Einige wenige kroatische Staatsbürger haben sich den russischen Streitkräften angeschlossen. In die Öffentlichkeit schaffte es einzig Mirela Jakupanec, die sich als Sanitäterin auf Seiten Russlands engagiert. Einige Quellen bezeichnen sie als Krankenschwester, andere als Ärztin. Ihre pro-russischen Aussagen wurden hauptsächlich von Portalen verbreitet, die für Fake News und Kreml-Propaganda bekannt sind.

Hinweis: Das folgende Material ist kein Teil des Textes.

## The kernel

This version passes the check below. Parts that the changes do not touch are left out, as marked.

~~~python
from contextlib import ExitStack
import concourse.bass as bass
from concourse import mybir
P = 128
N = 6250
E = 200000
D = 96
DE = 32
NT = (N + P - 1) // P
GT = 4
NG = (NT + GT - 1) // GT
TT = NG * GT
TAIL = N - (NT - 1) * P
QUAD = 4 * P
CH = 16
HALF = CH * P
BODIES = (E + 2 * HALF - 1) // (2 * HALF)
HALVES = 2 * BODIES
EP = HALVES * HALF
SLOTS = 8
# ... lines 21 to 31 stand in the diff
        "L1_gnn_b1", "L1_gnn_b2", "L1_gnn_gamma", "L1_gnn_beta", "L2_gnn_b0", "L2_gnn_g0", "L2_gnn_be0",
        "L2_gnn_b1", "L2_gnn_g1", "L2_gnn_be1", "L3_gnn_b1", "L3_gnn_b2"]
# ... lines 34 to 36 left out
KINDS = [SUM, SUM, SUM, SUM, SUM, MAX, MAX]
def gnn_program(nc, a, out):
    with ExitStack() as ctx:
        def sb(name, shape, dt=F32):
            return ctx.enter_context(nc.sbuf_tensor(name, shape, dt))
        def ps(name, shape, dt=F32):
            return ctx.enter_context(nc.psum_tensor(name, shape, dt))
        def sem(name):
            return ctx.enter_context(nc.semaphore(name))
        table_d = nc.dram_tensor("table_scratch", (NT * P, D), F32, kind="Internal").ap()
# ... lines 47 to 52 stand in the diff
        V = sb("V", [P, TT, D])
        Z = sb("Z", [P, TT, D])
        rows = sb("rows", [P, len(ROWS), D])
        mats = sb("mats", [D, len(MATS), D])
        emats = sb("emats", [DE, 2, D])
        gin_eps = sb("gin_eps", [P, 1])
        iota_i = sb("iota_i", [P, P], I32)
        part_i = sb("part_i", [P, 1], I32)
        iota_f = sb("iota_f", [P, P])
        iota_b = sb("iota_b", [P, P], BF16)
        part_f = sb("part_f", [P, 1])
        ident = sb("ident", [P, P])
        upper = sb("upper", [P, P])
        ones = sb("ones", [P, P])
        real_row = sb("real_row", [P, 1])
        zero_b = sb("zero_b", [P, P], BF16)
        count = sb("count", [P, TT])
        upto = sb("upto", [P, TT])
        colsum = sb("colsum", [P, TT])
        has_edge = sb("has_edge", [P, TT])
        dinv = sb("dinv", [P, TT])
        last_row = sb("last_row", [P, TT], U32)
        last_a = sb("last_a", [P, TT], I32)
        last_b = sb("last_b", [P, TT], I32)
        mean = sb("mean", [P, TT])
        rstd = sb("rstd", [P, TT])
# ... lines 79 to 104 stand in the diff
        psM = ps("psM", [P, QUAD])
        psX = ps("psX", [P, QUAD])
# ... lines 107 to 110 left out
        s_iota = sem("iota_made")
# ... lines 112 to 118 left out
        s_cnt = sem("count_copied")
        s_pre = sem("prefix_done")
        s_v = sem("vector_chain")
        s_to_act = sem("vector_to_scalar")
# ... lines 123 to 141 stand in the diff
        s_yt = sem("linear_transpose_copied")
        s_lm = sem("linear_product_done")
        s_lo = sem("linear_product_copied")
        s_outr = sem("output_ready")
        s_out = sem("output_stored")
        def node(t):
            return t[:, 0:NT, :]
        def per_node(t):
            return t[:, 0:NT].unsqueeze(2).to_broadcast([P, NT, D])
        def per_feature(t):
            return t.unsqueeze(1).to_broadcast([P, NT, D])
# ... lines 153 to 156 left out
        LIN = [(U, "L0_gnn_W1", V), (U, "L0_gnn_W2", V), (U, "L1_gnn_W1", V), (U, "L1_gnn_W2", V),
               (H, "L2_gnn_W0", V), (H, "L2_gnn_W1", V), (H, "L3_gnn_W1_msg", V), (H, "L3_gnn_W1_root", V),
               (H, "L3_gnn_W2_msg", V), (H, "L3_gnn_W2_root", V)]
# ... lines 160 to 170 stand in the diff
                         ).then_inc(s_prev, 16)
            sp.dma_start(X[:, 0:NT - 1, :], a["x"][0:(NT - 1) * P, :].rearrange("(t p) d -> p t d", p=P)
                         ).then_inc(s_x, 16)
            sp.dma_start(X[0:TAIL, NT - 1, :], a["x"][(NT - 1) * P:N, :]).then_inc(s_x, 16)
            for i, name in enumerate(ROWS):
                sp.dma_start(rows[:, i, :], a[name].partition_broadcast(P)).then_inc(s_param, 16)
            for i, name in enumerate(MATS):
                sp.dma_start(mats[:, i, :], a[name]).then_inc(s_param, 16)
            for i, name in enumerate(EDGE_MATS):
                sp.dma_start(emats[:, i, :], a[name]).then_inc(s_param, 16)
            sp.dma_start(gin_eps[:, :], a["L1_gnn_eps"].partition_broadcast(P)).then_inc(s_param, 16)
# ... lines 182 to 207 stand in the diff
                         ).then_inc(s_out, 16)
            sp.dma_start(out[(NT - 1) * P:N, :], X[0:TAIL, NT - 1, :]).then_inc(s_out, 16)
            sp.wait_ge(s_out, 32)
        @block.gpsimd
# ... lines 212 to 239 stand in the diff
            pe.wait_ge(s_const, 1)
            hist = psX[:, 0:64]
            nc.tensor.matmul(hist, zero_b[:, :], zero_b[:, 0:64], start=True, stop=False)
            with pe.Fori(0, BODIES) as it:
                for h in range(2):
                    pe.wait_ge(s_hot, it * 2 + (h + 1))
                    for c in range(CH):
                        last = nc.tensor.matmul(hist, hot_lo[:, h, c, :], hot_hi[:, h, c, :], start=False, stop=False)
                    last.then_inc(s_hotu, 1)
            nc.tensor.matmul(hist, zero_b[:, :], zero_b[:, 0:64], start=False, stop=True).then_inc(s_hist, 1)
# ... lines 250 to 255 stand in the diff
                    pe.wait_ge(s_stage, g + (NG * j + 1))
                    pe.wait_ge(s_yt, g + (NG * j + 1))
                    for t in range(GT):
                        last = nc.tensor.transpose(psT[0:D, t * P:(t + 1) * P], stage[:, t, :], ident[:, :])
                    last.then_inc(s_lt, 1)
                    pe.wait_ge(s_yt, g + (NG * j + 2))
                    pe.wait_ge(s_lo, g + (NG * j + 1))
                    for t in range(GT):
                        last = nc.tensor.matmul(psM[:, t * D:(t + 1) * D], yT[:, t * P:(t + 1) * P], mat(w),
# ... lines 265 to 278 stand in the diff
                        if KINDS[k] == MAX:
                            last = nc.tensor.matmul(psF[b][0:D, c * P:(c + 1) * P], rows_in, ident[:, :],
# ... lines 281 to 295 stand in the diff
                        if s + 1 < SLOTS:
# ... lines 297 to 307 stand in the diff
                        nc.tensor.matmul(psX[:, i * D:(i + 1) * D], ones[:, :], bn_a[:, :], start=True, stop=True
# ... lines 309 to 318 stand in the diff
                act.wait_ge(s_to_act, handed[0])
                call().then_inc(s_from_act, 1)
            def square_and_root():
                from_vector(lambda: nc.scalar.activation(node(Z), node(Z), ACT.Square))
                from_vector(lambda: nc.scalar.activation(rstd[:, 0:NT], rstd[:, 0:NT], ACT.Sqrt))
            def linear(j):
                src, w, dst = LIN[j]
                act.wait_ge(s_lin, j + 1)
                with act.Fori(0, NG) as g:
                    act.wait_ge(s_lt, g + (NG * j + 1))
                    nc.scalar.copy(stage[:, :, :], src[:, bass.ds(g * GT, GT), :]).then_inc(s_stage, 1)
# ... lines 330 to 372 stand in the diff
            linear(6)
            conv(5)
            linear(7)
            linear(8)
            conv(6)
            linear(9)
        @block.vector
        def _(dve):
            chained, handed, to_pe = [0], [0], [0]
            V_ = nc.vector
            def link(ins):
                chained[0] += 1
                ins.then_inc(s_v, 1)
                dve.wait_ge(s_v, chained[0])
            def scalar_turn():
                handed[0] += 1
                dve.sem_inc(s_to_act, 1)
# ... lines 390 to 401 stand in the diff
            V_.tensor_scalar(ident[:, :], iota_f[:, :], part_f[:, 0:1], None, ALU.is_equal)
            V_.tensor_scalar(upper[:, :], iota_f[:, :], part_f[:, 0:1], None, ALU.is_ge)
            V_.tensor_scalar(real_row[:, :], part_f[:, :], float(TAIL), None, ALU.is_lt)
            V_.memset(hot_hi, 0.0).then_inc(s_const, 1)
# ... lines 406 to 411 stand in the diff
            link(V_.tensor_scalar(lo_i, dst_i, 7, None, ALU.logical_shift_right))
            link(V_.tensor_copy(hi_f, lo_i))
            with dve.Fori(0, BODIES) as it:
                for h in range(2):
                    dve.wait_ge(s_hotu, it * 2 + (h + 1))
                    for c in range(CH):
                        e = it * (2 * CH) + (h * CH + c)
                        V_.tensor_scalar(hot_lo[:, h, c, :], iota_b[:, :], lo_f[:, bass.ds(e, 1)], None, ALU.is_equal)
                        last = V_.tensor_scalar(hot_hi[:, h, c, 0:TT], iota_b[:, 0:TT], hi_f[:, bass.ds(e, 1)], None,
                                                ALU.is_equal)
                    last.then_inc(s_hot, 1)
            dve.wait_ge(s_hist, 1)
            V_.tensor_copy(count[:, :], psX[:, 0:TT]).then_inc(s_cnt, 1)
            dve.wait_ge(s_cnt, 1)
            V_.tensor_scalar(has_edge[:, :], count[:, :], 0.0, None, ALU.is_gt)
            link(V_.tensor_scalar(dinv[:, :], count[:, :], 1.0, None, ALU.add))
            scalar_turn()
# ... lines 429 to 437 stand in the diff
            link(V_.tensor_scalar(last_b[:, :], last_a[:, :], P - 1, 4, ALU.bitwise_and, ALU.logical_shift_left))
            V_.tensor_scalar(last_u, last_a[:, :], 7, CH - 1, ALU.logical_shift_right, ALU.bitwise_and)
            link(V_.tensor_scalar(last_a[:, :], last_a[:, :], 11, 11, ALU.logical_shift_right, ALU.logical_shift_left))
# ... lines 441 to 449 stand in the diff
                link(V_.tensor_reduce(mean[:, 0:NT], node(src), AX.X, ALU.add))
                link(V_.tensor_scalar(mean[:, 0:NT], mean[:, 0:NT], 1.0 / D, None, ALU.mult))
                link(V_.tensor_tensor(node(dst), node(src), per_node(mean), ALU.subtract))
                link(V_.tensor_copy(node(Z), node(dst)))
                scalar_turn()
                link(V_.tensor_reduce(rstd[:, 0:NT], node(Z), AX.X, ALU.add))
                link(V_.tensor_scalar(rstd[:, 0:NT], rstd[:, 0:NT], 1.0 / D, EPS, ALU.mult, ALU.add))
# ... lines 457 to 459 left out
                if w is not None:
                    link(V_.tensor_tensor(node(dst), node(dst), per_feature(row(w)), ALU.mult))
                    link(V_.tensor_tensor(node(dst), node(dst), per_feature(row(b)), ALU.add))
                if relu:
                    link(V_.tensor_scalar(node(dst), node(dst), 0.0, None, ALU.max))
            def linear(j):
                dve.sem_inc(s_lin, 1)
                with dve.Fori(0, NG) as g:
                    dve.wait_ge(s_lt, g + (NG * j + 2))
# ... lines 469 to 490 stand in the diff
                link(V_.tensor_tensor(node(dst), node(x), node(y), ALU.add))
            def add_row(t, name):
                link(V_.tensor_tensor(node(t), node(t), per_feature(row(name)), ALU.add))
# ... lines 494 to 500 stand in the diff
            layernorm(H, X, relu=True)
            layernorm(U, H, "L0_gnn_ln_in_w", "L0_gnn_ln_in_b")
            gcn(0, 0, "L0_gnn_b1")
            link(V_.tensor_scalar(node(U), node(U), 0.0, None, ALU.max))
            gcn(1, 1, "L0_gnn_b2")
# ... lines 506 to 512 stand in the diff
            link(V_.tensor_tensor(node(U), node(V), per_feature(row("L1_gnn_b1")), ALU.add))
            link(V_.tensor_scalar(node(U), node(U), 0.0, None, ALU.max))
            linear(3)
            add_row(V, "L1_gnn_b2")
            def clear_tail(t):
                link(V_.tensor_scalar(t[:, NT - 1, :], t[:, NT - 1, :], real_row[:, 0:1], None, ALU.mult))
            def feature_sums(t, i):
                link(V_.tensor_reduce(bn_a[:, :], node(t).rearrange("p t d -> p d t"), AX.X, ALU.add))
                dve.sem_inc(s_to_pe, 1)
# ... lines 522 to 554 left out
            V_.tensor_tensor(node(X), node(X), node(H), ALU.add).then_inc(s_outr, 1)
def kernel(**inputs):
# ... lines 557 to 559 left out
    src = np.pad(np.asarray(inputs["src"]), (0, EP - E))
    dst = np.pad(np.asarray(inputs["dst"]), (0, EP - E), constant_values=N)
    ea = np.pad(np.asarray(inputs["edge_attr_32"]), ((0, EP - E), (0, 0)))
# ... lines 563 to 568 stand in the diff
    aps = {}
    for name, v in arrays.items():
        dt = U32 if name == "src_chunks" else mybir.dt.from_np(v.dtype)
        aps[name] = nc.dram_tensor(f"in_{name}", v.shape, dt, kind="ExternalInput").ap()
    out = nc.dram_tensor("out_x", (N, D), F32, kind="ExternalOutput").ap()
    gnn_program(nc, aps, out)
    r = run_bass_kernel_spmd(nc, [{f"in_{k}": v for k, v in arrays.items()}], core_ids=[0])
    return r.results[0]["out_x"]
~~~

Trotz aller Solidarität mit Kiew sind ukrainische Soldaten in Kroatien nicht willkommen. Das Parlament in Zagreb lehnte einen Antrag der Regierung ab, Ukrainer im Rahmen der europäischen Mission EUMAM auf kroatischem Territorium ausbilden zu lassen. Meinungsumfragen hatten zuvor ergeben, dass fast 60 Prozent der befragten Kroatinnen und Kroaten das Vorhaben ablehnten.
Im Gegensatz zur Zagreber Regierung vertritt Kroatiens Präsident Zoran Milanovic öffentlich die These, dass es sich beim Krieg in der Ukraine um einen Stellvertreterkrieg Washingtons gegen Moskau handele. Dafür wurde er unter anderem von Russlands Außenminister Sergej Lawrow gelobt.